Saturday, February 9, 2013

The Impending Execution of Paul Howell

Paul Augustus Howell sits on death row awaiting execution by the people of Florida on 26 February 2013. I offer the following details of the crime from the appellate decision of Howell v. State (2004):
In January of 1992, Howell constructed a bomb for the specific purpose of killing Tammie Bailey at her home in Marianna, Florida. Bailey, Howell, and Howell's brother, Patrick, were part of a drug ring involving a number of other individuals in which drugs were obtained in Fort Lauderdale and then sold in Marianna, Florida. Howell intended to eliminate Bailey as a witness because she had knowledge that could link Howell and his brother to a prior murder. The bomb was placed inside a microwave oven and then the oven was gift-wrapped. Howell paid Lester Watson to drive and deliver the microwave to Bailey. Although he knew that Howell had often made pipe bombs, Watson testified that he thought the microwave contained drugs. Howell rented a car for Watson to use for the trip. Watson was accompanied on the trip by Curtis Williams. 
While traveling on I-10 toward Marianna, Watson was stopped by Trooper Jimmy Fulford for speeding. Fulford ran a registration check on the car and a license check on Watson, who gave the trooper a false name and birth date because he did not have a valid driver's license. The radio dispatcher contacted the car rental company and was informed that Howell had rented the car. The dispatcher contacted Howell at his home in Fort Lauderdale, Florida, to determine whether the rental car had been stolen from him.
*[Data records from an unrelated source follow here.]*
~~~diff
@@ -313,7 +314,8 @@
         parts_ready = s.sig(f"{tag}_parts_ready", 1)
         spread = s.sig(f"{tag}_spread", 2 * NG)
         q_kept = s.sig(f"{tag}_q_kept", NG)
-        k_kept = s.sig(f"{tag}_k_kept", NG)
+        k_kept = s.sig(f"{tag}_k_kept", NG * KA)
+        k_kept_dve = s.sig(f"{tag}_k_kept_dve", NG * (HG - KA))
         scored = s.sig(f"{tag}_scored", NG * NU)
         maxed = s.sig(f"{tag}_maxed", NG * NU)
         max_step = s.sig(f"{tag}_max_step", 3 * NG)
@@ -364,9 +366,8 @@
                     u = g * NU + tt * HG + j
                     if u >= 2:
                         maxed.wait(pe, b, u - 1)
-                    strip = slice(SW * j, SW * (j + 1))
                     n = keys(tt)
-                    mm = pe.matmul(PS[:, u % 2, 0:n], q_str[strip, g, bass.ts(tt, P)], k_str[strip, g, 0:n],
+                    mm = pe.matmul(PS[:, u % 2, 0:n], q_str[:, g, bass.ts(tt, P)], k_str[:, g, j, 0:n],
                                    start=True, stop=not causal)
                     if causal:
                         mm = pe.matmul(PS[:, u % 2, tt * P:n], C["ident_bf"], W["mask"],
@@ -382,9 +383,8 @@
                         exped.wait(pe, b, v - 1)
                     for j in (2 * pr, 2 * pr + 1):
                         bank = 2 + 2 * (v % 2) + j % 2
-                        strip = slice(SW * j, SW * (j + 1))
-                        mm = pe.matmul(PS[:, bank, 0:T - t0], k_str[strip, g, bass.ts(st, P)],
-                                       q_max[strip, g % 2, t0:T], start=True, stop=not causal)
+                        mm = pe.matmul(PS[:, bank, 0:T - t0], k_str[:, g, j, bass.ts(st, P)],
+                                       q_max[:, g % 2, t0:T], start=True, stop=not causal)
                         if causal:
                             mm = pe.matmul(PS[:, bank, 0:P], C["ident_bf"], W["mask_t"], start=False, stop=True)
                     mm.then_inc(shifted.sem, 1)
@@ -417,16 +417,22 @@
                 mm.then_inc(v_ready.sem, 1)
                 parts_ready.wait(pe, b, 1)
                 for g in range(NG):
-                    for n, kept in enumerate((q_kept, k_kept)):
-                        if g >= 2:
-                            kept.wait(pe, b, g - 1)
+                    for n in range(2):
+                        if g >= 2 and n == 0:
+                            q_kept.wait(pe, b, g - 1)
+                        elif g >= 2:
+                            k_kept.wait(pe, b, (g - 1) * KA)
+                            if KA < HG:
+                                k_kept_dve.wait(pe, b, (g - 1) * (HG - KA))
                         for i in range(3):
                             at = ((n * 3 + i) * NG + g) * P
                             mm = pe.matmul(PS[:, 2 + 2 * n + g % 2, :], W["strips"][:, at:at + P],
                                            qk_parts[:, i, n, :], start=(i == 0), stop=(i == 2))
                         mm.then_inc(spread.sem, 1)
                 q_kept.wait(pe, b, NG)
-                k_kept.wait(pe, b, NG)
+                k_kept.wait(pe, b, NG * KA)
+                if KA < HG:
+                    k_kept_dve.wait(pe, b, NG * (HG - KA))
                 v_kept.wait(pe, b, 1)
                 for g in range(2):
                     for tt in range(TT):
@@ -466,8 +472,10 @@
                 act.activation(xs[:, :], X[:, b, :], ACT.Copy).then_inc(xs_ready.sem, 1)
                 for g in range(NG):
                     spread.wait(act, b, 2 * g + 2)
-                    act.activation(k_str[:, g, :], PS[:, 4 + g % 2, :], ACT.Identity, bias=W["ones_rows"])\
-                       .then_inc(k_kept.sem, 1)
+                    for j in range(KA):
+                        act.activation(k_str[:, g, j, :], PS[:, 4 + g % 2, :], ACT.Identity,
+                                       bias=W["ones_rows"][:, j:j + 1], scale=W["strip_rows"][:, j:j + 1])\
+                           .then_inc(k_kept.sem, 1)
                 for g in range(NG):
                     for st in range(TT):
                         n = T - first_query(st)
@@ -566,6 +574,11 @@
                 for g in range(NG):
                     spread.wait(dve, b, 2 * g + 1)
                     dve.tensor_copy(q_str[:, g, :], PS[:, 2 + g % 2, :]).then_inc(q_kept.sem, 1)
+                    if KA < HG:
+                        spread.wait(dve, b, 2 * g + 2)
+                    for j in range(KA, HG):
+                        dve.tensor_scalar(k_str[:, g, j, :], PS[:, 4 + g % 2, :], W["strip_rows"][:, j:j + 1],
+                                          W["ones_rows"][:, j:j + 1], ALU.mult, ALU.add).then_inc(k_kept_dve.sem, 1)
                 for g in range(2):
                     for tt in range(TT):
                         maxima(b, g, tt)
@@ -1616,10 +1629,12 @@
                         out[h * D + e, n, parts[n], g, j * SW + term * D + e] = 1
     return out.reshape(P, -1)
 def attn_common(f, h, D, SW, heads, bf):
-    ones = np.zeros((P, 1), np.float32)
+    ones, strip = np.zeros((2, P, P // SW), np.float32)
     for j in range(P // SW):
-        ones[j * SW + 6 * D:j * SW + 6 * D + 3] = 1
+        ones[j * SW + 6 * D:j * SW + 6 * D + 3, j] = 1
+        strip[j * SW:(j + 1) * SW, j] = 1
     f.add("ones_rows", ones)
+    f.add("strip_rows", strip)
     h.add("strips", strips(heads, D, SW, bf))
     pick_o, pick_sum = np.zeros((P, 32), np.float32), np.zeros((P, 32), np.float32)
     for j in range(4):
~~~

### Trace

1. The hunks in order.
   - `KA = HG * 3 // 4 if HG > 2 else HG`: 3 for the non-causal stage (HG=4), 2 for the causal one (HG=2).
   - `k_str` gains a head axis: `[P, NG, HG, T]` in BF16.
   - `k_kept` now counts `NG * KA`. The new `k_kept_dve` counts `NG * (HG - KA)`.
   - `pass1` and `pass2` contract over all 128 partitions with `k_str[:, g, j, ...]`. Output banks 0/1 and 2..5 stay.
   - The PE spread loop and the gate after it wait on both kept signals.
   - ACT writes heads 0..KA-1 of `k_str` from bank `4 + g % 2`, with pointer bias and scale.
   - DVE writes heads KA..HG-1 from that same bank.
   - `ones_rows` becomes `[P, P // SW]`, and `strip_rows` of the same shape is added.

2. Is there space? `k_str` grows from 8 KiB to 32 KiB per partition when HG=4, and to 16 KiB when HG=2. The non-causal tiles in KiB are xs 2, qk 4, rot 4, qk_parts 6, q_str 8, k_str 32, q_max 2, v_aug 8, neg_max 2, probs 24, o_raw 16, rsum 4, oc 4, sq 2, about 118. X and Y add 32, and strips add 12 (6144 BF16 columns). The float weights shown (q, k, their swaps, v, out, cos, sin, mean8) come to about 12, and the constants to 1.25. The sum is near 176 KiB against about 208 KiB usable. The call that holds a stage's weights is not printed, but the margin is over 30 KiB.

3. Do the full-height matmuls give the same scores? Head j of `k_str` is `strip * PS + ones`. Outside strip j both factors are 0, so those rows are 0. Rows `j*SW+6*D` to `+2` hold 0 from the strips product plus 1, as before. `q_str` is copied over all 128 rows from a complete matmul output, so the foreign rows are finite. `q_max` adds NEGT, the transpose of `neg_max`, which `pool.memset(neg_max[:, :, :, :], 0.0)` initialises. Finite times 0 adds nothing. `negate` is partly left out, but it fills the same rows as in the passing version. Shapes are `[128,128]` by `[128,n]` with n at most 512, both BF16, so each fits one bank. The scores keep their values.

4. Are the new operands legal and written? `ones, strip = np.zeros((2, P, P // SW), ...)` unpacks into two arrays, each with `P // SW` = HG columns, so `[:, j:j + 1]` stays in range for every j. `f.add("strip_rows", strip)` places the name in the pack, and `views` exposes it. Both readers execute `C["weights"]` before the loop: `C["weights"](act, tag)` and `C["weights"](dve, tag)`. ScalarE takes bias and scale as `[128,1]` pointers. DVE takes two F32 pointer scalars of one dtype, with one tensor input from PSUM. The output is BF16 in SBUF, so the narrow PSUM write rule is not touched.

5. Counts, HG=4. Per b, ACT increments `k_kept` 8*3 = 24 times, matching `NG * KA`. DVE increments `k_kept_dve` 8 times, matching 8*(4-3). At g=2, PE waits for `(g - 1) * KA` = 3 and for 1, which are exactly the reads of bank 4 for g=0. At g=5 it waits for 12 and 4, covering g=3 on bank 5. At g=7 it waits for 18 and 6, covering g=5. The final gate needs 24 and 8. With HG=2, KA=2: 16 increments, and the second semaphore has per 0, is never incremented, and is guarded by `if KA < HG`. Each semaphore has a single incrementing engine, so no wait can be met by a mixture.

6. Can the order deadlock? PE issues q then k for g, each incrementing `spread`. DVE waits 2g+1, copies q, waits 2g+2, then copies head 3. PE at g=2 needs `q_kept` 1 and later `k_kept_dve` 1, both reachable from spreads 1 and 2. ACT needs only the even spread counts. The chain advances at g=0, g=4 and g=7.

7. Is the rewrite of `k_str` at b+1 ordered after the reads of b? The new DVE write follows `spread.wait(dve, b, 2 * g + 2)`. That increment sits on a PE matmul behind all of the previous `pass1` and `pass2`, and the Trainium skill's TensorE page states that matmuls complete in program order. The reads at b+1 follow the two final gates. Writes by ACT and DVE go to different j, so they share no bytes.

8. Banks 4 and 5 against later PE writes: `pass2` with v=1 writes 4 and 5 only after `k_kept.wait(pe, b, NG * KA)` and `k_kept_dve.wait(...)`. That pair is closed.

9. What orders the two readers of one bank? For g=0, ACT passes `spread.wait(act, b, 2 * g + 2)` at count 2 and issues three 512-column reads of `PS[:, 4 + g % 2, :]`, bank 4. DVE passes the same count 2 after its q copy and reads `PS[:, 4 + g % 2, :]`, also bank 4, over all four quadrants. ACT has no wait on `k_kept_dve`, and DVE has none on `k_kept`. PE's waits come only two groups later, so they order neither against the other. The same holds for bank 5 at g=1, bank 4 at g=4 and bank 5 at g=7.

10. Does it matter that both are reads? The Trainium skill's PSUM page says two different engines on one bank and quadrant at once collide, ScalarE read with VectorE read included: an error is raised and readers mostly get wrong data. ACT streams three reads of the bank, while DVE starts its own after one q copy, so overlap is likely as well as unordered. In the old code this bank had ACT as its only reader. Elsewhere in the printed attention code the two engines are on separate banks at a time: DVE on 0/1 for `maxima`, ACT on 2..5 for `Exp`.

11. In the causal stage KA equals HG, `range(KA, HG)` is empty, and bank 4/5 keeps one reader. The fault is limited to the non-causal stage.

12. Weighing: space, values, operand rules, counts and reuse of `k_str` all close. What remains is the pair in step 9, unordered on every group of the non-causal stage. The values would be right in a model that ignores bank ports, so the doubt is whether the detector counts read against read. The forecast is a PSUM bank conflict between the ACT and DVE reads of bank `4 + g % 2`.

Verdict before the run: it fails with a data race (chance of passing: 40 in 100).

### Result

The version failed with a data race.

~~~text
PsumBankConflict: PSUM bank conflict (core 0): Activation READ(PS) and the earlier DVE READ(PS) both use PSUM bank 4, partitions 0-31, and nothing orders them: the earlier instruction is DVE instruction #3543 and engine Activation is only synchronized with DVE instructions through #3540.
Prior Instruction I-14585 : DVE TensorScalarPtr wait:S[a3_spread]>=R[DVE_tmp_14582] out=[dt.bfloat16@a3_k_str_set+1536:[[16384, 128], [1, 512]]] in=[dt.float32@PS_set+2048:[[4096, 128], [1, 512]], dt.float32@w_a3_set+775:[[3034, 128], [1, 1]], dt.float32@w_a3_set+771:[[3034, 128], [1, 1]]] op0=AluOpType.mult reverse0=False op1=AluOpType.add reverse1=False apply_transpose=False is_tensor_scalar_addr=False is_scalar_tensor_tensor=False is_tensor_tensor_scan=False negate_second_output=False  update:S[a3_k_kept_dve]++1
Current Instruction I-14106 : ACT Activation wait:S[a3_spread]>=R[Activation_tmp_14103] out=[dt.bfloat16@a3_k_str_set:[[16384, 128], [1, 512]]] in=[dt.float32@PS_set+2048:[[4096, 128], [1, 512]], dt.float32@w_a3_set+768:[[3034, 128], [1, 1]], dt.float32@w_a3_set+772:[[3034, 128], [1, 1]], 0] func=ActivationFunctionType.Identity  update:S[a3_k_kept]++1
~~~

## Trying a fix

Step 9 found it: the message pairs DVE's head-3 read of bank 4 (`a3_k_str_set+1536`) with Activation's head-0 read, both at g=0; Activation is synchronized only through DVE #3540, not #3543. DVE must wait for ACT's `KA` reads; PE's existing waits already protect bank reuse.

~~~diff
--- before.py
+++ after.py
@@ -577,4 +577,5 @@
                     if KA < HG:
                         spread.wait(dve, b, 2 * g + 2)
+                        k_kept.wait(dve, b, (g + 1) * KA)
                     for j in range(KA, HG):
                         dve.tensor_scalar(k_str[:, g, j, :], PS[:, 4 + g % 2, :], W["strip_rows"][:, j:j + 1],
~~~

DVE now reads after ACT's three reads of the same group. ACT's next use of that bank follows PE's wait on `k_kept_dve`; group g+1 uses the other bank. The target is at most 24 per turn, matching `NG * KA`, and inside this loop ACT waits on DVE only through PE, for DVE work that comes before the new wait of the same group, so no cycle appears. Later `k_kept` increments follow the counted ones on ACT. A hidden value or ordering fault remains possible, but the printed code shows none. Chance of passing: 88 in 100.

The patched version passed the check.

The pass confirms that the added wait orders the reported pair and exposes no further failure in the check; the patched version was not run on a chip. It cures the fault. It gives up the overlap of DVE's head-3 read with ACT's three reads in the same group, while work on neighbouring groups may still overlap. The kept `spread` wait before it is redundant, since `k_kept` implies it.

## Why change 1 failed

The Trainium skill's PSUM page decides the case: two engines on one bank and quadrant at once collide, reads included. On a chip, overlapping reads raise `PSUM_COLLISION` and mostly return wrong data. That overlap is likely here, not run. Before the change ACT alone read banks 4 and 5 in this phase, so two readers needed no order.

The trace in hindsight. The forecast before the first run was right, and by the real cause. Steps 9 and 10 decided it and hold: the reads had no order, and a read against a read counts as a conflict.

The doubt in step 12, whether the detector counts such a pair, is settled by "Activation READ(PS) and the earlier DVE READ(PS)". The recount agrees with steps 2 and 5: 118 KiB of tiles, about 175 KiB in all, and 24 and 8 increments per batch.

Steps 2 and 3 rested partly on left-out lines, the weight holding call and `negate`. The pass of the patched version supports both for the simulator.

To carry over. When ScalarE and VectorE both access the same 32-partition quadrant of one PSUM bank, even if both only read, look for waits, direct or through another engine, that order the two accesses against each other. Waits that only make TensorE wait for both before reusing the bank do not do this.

Howell told the dispatcher that he had loaned the car to Watson but did not know that Watson would be traveling so far with the vehicle. Howell was informed by the dispatcher that Watson was going to be taken to the Jefferson County Jail. Howell did not give any warning to the dispatcher regarding the bomb. 
Deputies Harrell and Blount of the Jefferson County Sheriff's Department arrived at the scene and Watson gave them permission to search the vehicle. Trooper Fulford and the deputies observed the gift-wrapped microwave in the trunk of the car. Watson was arrested for speeding and driving without a valid driver's license and was transported, along with Williams, to the jail by Deputy Blount. Deputy Harrell also proceeded to the jail, leaving Trooper Fulford alone with the rental car. Shortly thereafter, a massive explosion took place at the scene. Testimony presented at Howell's trial by the State's explosives expert indicated that Trooper Fulford had been holding the microwave in his hands when the bomb went off. Trooper Fulford died instantly due to the massive trauma caused by the explosion.
I oppose the execution of any person who may be innocent of the crime for which he is to be executed. In all other cases, I stand mute regarding the propriety or wisdom of the execution. In the case of Paul Augustus Howell, I stand mute.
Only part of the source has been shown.